Any idea how to deal with this? Maybe register the same Icinga2 Agent with two names?

Thank you!

homerjay · January 4, 2021, 5:00pm

Hi.

As an idea:
Is it possible to add a separate/independent IP to each of the hosts and use this for monitoring purposes?
This would avoid problems resulting of usage of the floating IP (VIP).

The service itself - or the failover process - could me monitored otherwise.

Greetings.

nexo1960 · January 4, 2021, 5:43pm

Most likely the Host will respond with it’s own IP and not with the floating one. This is at least the case for SNMP monitoring a Windows Cluster. The firewall at your icinga server will drop such packets. Try it with disabled firewall.

aclark6996 · January 4, 2021, 6:58pm

Hello @danielbierstedt,
I have experienced this same problem when monitoring Windows Clusters. I added the cluster nodes and can monitor them using the normal Icinga agent. I can NOT monitor the cluster virtual node (different FQDN address than nodes) using the Icinga agent.

The only solution I have found to monitor the cluster virtual node was by using the check_nrpe check command. I know this check command is not secure but I don’t know of another solution. I am also interested in a secure solution to this problem.

Regards
Alex

danielbierstedt · January 5, 2021, 4:06pm

Security is a big word here, so I cannot choose anything that is not encrypted, has no authentication etc.

I’ll leave it as is for now, but I don’t like it. Maybe I switch to check execution by SSH sometime, if necessary. Thats not what I want, espacially with Firewalls to deal with, but lets see.

Someone · January 6, 2021, 10:35am

you could use the nsclient++ api to push nrpe/nscp requests throught, it supports authentication and encryption, but i’m not good enought in security to tell you if it’s a fully reliable.

wolfman22 · January 8, 2021, 4:40am

You could setup the services as passive service - so icinga will just sit & wait to receife results (with a threshold time to go to warning when there was no new status within specified time)

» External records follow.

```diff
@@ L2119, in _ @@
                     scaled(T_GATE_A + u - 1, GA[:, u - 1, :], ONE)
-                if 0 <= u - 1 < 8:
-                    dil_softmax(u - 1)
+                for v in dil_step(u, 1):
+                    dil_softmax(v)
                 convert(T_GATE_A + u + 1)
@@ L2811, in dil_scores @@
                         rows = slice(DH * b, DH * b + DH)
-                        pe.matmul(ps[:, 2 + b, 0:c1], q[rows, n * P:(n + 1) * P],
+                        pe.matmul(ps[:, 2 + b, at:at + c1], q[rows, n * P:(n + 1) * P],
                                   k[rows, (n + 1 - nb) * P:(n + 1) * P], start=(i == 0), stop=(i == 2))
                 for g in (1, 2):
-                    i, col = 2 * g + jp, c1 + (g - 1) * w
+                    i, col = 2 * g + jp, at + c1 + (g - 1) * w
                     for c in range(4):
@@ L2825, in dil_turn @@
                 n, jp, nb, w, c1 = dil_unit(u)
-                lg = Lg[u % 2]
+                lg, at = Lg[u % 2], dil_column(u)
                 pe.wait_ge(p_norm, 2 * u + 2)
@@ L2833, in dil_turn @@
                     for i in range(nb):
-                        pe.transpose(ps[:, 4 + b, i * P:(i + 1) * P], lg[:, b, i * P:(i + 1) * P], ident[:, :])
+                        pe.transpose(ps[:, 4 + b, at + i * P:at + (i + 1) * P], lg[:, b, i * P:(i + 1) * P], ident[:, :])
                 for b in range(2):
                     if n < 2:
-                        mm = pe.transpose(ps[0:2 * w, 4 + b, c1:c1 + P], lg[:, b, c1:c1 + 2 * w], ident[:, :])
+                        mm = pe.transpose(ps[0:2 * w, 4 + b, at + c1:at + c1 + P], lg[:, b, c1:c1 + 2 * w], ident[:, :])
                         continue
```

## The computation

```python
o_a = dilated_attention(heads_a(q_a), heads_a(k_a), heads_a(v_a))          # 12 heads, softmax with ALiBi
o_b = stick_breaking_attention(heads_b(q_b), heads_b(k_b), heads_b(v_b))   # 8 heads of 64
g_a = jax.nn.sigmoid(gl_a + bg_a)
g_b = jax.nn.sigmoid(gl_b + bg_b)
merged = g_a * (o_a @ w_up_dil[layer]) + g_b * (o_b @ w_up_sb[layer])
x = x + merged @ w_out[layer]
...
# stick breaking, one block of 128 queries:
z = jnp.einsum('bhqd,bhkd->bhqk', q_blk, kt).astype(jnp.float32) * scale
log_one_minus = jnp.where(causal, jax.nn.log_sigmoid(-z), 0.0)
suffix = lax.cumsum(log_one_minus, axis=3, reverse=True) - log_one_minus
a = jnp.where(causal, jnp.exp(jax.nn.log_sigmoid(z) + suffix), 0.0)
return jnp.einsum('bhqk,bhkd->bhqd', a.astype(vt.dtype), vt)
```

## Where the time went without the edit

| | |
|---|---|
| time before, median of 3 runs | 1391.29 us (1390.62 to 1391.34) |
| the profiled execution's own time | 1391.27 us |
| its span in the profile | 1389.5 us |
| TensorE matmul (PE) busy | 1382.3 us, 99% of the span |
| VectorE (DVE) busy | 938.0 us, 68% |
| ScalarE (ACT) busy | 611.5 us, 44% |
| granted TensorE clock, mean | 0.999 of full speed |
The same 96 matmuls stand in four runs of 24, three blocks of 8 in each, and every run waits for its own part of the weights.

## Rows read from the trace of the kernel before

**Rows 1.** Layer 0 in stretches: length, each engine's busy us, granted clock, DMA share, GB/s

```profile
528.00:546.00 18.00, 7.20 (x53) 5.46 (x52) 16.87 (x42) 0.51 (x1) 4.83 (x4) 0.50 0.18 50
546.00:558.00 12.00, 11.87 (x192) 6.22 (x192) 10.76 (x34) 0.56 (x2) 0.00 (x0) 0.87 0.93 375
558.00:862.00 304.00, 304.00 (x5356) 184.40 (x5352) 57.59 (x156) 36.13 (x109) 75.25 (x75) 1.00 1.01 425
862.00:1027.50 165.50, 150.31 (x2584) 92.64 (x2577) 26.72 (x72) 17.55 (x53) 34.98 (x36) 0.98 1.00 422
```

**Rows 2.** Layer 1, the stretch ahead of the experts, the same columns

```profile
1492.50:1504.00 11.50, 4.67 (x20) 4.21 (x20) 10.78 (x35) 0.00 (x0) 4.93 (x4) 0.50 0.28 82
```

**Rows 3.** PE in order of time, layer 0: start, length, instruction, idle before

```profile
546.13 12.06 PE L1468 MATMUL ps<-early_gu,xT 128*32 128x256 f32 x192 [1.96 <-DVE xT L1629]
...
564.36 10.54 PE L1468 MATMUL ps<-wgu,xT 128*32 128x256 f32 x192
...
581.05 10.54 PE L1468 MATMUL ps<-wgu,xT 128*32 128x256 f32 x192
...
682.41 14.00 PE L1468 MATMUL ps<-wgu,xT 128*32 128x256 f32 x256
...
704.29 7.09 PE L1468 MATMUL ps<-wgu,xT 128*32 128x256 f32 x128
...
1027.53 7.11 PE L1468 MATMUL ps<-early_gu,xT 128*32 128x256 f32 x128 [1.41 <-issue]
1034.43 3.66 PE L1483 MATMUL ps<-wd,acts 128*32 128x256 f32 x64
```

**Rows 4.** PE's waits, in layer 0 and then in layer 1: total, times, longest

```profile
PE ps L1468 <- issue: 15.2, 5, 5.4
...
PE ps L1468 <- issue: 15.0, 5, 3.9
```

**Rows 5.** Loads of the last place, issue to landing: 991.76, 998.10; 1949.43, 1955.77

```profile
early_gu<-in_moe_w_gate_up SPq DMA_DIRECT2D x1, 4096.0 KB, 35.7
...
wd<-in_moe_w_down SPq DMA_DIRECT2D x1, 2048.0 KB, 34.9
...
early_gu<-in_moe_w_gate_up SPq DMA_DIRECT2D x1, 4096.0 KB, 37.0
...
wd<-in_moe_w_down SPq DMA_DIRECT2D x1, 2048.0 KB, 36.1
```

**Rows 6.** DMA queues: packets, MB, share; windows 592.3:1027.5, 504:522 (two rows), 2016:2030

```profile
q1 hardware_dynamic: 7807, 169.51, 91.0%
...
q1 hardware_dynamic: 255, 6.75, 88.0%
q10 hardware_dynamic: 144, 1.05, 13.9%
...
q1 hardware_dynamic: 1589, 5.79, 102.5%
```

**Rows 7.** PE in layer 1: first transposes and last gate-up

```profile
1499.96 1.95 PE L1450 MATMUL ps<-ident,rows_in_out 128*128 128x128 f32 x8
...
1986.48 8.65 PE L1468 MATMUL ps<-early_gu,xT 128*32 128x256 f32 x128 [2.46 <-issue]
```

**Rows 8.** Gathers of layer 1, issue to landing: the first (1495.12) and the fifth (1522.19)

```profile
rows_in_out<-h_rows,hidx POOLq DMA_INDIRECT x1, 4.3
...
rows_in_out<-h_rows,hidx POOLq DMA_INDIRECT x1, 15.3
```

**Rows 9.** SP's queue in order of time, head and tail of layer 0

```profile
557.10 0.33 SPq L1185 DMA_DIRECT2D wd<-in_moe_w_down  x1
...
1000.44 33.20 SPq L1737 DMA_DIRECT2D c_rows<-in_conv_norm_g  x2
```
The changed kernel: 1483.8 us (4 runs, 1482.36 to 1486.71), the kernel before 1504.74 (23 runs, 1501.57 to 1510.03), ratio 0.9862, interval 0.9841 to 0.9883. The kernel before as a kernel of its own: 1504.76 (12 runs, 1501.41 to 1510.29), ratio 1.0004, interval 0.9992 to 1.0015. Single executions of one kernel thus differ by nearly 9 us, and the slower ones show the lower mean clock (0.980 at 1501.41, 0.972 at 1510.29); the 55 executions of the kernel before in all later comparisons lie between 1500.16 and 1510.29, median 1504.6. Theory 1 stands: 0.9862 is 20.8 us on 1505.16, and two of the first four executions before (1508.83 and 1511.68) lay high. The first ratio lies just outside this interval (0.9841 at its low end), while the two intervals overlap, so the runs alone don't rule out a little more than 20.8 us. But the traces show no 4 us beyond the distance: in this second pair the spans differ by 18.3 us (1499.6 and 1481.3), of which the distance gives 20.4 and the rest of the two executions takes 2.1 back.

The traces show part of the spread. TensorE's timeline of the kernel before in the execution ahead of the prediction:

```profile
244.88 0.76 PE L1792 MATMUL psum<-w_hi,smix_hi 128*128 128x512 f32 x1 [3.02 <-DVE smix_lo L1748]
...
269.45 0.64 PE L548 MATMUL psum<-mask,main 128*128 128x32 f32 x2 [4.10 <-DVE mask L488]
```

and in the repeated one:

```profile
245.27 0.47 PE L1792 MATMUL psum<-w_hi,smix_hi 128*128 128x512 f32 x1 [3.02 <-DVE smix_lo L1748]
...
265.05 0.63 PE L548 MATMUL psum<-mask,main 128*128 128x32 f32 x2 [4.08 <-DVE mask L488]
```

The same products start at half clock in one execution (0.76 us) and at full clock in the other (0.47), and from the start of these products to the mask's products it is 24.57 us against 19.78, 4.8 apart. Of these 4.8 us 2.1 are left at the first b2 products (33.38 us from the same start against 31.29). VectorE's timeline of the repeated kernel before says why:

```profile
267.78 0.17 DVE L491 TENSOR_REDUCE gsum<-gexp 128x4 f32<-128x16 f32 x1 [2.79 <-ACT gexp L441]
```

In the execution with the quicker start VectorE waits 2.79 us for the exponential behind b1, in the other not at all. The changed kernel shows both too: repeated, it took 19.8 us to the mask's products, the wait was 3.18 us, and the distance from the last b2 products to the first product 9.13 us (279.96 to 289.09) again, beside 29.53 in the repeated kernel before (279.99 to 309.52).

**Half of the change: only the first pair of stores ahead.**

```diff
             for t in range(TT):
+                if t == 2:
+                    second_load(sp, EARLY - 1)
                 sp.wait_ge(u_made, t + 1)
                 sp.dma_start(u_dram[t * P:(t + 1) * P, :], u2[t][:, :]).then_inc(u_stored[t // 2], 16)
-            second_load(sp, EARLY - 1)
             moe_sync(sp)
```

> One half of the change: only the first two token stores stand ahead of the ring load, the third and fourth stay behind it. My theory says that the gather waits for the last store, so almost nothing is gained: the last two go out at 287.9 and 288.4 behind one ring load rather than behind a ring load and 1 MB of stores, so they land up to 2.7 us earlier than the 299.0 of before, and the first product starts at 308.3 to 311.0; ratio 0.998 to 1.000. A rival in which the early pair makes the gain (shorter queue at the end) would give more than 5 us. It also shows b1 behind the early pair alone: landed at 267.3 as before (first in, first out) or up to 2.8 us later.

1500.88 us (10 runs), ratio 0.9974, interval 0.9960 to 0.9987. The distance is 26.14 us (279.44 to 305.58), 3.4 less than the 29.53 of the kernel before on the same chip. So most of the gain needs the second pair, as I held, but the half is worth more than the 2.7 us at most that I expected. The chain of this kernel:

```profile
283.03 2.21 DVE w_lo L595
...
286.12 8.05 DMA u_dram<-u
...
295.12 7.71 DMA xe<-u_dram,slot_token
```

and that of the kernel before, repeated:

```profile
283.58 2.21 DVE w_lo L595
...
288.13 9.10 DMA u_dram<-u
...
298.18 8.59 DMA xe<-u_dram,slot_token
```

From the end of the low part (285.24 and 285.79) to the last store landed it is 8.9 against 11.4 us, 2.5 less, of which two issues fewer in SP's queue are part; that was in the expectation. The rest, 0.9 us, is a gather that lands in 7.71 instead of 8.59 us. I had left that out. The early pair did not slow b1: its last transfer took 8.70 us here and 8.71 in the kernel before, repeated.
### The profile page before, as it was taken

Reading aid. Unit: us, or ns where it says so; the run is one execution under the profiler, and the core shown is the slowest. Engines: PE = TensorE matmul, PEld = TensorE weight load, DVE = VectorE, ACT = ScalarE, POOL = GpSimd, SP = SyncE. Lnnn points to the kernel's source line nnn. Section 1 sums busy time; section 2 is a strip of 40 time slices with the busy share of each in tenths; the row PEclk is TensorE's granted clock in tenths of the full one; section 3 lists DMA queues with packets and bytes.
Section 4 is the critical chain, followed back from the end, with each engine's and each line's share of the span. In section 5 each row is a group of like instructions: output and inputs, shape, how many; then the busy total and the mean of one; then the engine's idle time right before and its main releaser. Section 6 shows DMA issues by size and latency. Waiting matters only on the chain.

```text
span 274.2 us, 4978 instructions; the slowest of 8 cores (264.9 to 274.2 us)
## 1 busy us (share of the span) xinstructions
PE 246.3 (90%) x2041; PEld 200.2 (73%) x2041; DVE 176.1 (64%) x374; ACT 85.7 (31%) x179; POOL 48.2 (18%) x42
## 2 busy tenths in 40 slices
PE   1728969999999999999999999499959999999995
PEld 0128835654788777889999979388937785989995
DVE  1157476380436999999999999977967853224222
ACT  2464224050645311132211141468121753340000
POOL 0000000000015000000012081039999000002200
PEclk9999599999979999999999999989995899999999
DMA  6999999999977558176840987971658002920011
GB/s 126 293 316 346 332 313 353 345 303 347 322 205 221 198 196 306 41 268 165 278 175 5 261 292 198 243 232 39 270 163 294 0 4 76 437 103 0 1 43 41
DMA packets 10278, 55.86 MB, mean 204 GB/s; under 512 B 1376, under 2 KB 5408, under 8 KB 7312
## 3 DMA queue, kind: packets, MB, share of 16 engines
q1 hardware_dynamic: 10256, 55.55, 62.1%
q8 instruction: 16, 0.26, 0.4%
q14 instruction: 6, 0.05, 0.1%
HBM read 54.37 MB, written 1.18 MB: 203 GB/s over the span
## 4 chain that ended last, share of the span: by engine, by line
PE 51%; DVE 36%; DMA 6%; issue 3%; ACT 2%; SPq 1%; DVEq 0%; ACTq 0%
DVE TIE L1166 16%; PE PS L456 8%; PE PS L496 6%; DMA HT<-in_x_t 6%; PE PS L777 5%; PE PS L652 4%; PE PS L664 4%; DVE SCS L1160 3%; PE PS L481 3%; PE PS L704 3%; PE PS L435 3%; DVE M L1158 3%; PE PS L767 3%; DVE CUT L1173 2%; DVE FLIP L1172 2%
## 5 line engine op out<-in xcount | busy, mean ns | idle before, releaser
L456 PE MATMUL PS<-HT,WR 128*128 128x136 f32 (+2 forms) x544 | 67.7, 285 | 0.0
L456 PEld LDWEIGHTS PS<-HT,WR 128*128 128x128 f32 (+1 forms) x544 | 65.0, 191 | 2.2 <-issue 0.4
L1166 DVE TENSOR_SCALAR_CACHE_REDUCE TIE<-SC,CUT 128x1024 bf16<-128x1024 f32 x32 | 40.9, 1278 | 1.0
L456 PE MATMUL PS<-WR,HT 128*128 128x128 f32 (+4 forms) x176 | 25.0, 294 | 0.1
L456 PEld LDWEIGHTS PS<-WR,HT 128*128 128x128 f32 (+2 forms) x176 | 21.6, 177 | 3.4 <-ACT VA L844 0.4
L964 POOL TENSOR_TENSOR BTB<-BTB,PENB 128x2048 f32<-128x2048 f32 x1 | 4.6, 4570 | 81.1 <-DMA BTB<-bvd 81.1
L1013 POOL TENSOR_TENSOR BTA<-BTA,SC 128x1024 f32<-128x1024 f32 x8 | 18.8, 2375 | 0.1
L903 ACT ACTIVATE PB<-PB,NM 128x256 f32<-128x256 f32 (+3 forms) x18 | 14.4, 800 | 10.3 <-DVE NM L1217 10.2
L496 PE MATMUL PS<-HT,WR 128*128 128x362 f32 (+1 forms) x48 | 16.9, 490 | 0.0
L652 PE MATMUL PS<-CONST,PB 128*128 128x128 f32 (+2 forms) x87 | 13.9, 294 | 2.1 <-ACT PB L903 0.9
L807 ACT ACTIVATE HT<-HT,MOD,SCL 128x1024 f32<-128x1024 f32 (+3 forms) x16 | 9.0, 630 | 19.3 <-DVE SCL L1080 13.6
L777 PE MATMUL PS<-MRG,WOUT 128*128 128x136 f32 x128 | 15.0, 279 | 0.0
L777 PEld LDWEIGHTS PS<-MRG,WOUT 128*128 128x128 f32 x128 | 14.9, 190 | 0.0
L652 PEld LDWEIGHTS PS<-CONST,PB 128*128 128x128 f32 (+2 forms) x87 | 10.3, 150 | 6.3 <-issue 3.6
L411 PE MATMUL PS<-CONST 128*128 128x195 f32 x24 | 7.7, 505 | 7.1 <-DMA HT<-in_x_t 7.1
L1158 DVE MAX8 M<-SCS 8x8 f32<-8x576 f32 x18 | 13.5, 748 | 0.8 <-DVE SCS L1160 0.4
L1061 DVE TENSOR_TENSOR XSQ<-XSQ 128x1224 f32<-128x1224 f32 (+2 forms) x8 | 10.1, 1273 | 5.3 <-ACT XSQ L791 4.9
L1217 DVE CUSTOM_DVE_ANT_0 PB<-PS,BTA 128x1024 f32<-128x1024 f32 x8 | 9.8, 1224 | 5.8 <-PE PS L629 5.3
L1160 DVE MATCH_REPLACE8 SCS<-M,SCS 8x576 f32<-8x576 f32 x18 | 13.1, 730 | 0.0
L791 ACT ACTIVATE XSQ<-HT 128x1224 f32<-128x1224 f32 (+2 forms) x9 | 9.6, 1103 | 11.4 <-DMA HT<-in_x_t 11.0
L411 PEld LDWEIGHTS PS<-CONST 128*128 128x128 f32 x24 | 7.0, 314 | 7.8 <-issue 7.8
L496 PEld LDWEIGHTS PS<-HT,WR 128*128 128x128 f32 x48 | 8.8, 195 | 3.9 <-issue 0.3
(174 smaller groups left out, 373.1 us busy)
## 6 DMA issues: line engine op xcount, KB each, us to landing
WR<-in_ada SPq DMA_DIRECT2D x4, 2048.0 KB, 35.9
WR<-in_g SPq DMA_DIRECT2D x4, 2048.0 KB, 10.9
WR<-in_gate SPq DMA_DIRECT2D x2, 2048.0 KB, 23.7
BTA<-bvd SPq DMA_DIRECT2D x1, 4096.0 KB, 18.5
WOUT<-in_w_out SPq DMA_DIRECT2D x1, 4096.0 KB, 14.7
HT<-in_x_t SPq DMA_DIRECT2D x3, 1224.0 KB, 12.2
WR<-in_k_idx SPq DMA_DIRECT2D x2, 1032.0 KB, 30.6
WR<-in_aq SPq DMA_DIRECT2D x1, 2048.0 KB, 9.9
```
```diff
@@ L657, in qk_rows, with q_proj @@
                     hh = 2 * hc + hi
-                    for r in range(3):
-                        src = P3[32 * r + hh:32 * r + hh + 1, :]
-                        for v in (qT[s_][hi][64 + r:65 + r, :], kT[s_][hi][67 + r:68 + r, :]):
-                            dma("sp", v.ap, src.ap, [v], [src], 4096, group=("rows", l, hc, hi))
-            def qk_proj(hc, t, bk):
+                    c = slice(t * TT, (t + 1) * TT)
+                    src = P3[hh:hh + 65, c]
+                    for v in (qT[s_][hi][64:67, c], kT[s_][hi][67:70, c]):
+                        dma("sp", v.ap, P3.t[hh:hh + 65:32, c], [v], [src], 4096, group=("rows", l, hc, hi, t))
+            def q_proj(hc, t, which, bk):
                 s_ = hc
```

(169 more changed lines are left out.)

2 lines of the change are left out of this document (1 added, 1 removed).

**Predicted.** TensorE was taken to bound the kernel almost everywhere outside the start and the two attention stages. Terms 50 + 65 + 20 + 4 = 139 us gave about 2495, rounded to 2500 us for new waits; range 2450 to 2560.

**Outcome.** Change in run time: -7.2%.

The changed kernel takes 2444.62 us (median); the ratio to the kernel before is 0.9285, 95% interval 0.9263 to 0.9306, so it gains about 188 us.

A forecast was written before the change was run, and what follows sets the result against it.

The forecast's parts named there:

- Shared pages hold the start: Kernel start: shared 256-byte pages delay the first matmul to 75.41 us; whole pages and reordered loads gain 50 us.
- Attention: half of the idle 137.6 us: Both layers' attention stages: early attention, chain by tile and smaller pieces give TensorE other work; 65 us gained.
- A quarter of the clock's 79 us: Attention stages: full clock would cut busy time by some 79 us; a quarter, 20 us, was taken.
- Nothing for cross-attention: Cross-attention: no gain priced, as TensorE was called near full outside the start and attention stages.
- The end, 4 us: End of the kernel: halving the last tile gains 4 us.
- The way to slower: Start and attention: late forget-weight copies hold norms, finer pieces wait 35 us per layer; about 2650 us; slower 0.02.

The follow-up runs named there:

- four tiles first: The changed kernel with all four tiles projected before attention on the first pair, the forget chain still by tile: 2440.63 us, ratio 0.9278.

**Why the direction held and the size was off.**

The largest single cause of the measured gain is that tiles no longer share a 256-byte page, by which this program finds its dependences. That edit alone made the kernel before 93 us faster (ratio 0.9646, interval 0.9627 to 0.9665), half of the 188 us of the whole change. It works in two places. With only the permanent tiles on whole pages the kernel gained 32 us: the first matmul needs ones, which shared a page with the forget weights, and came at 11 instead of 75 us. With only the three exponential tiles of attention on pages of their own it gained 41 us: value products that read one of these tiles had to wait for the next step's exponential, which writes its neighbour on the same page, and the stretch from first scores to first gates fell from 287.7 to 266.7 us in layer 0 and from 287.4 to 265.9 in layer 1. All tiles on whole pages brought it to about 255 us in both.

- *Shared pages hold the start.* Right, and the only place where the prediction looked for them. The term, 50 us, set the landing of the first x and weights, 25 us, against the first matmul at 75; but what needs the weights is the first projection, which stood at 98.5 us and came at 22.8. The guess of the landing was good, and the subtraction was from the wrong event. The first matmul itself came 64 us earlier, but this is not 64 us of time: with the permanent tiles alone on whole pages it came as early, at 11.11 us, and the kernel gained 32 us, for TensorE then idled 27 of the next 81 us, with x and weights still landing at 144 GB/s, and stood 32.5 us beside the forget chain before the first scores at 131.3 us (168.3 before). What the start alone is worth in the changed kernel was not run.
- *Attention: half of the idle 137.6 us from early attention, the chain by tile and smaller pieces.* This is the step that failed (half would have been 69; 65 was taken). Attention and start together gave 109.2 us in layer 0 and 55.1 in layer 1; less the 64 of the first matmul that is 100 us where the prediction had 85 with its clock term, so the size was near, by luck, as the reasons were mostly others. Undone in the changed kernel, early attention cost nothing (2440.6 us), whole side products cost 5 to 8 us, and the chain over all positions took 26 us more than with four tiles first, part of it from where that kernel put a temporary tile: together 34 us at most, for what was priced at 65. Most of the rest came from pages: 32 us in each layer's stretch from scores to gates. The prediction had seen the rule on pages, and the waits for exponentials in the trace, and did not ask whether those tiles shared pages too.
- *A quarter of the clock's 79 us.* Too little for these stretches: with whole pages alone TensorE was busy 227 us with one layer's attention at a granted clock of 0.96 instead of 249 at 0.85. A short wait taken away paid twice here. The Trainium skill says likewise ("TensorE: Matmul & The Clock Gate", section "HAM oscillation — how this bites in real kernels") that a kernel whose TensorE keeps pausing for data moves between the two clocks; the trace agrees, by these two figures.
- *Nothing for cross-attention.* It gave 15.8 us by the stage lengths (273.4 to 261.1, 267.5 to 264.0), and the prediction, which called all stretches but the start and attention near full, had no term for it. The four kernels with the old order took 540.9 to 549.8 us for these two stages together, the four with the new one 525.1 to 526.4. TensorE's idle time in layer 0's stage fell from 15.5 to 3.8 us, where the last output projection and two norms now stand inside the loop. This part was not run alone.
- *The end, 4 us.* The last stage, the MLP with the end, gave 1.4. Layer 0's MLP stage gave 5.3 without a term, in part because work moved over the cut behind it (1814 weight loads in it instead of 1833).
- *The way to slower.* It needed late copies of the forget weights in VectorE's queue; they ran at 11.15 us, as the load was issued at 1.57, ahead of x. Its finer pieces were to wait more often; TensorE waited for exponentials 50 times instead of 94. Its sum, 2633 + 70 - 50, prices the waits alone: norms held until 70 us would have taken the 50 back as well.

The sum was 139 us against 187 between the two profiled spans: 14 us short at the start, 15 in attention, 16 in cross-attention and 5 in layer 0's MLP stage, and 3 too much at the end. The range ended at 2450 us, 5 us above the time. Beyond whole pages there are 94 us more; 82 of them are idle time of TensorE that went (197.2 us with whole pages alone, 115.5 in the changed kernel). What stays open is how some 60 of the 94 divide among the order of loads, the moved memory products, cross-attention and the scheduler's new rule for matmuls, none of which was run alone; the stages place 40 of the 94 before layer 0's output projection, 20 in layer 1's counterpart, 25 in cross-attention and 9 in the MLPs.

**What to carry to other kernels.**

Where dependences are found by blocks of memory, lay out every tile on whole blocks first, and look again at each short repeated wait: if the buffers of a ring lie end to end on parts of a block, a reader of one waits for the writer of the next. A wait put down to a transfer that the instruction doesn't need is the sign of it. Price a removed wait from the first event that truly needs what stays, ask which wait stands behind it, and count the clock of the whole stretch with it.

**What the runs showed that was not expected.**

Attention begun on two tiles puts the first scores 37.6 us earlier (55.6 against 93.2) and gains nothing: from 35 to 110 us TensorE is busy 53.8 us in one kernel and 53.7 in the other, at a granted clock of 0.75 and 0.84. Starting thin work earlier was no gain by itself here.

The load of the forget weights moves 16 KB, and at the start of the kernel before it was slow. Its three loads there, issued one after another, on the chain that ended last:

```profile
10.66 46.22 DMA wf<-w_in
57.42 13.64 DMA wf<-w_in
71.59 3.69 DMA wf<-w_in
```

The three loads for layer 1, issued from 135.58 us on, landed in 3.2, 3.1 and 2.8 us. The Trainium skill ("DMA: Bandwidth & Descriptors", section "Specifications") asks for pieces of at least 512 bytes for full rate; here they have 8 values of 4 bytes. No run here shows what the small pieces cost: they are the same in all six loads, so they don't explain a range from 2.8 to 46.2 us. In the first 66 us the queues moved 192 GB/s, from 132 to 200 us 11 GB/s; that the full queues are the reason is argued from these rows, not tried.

And then do the checks direct on the system (i.e. in bash or powershell) and forward the check results to icinga via API

I do similar with checks if daily backup was successfull on my internet servers.

What do you think?

Greetings from austria
Wolfgang

joern.ott · January 11, 2021, 12:42pm

I would do the monitoring of the floating IP from a host which actually would like to connect to that IP or (as an alternative) execute the check on the icinga master instead of the host the application actually runs on. That implicitly also checks the firewalls in between, so I would make sure to check the application on all hosts in the cluster and on top the access over the network.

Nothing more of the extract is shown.